= Alexander Vardy =

Russian engineer

Alexander Vardy (Александр Варды, אלכסנדר וארדי; 12 November 1963 - 11 March 2022) was a Russian-born and Israeli-educated electrical engineer known for his expertise in coding theory. He held the Jack Keil Wolf Endowed Chair in Electrical Engineering at the University of California, San Diego. The Parvaresh–Vardy codes are named after him.

Vardy was born in Moscow in 1963.
He graduated from the Technion – Israel Institute of Technology in 1985, and completed his Ph.D. in 1991 at Tel Aviv University. During his graduate studies, he also worked on electronic countermeasures for the Israeli Air Force, attaining the rank of Seren (Captain).
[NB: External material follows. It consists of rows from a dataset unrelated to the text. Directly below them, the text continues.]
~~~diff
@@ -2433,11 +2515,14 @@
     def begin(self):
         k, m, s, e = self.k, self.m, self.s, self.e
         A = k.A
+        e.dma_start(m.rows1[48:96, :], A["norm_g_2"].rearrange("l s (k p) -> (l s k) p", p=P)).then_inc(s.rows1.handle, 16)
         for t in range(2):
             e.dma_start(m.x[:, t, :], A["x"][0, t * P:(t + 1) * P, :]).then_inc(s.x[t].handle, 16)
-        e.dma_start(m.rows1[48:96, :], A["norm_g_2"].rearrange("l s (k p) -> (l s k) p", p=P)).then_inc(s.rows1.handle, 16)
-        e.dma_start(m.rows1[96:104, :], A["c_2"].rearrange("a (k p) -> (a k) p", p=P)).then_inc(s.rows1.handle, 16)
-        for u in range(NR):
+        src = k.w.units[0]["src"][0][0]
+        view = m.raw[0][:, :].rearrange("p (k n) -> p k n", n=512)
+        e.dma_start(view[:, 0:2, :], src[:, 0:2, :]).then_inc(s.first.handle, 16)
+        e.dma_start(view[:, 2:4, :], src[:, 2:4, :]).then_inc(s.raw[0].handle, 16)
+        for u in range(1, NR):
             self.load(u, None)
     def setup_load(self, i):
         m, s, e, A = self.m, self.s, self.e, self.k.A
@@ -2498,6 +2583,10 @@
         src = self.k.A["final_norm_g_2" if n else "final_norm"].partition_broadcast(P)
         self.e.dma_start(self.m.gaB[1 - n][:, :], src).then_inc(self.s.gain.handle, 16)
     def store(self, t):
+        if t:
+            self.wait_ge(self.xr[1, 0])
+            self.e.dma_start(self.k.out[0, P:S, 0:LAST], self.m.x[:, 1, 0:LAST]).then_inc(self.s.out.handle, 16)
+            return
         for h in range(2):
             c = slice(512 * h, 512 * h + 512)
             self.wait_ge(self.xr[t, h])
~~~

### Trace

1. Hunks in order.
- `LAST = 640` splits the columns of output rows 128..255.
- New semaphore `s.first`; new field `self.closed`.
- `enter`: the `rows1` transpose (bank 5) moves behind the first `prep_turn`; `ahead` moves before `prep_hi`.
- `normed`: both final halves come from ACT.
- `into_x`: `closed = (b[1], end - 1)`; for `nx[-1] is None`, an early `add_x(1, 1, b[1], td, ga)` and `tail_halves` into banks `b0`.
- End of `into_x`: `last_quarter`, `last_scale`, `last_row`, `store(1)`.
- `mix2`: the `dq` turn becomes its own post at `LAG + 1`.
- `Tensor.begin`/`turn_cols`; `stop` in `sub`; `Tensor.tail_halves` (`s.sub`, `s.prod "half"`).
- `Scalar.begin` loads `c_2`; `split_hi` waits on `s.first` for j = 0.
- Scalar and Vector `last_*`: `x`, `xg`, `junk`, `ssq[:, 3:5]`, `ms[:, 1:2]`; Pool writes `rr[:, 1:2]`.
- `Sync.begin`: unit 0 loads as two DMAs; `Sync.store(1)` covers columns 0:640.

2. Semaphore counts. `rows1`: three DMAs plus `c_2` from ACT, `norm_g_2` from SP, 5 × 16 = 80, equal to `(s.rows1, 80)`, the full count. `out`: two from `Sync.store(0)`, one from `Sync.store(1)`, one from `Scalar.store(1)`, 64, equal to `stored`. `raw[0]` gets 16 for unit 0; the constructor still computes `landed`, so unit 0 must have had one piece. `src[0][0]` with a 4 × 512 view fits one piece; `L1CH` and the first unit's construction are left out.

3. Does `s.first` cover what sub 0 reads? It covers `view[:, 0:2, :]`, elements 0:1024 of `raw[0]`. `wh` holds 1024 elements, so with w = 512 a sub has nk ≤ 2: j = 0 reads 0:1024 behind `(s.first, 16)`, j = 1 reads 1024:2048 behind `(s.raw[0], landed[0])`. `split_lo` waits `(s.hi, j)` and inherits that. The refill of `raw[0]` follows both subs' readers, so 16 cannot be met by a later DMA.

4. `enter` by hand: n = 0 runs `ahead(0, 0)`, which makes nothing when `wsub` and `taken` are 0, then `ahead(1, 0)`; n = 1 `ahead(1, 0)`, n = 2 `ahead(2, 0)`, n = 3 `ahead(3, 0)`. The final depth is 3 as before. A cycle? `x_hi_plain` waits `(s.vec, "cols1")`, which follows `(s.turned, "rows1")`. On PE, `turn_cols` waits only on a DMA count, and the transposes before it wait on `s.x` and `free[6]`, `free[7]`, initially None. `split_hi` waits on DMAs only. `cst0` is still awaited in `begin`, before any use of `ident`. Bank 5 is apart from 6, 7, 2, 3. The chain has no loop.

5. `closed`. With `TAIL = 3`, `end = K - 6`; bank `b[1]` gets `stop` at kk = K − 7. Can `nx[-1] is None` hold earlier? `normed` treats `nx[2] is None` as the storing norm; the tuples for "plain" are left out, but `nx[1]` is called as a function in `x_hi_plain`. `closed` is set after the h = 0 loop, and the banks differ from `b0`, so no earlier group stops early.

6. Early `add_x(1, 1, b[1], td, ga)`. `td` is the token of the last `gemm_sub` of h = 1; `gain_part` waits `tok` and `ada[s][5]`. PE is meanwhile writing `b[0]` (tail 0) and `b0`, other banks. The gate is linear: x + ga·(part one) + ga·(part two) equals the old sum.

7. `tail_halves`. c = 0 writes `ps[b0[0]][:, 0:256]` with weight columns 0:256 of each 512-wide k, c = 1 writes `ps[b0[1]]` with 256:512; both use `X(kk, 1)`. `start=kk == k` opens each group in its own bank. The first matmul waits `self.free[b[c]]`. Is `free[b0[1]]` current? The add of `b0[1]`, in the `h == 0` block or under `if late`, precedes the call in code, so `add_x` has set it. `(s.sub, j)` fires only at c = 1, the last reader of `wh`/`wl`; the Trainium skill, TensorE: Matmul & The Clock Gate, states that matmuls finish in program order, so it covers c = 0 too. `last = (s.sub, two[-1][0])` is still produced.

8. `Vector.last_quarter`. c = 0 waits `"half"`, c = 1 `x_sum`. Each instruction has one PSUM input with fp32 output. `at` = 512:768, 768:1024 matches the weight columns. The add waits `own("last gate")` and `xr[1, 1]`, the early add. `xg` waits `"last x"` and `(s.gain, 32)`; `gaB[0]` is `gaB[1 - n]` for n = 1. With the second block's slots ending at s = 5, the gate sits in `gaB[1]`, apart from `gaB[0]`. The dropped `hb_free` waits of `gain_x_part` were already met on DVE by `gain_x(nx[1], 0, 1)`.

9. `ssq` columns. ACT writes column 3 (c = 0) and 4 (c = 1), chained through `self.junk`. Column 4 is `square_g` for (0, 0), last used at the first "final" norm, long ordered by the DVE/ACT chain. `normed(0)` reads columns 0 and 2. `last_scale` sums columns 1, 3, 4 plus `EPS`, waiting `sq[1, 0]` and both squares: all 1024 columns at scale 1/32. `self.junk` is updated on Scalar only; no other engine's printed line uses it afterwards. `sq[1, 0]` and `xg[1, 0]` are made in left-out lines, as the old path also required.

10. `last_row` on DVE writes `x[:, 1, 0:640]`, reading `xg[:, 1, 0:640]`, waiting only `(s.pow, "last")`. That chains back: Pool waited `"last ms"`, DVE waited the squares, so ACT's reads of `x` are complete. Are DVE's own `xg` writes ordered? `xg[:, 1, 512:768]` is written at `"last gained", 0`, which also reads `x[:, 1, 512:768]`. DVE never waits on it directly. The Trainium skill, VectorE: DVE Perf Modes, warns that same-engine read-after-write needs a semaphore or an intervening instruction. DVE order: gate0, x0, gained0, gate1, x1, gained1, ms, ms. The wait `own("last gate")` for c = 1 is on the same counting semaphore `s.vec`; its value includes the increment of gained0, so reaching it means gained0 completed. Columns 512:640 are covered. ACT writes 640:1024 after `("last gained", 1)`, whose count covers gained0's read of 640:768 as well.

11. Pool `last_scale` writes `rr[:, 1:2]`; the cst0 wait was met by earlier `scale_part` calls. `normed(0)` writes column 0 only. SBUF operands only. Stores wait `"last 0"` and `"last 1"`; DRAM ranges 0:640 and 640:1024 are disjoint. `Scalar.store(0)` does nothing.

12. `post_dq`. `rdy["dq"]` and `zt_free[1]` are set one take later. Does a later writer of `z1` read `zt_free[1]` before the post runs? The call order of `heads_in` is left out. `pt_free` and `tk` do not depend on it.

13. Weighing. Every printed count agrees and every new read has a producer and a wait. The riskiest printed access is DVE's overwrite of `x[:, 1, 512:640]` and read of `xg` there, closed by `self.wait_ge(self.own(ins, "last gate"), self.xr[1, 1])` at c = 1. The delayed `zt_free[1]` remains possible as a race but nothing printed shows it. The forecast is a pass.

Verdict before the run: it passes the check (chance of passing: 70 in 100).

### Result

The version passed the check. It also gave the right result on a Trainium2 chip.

He became a researcher at the IBM Almaden Research Center for two years, then became a faculty member of the University of Illinois at Urbana–Champaign before moving to UCSD in 1996. He served as editor-in-chief of the IEEE Transactions on Information Theory from 1998 to 2001.

In 2004 a paper by Ralf Koetter and Vardy on decoding Reed–Solomon codes was listed by the IEEE Information Theory Society as the best paper in information theory of the previous two years; the resulting decoding algorithm has become known as the Koetter–Vardy algorithm. Vardy was named a fellow of the Institute of Electrical and Electronics Engineers in 1999. He became the Jack Wolf Professor in 2013.
He was elected as an ACM Fellow in 2017.

Vardy died on March 11, 2022, at the age of 58.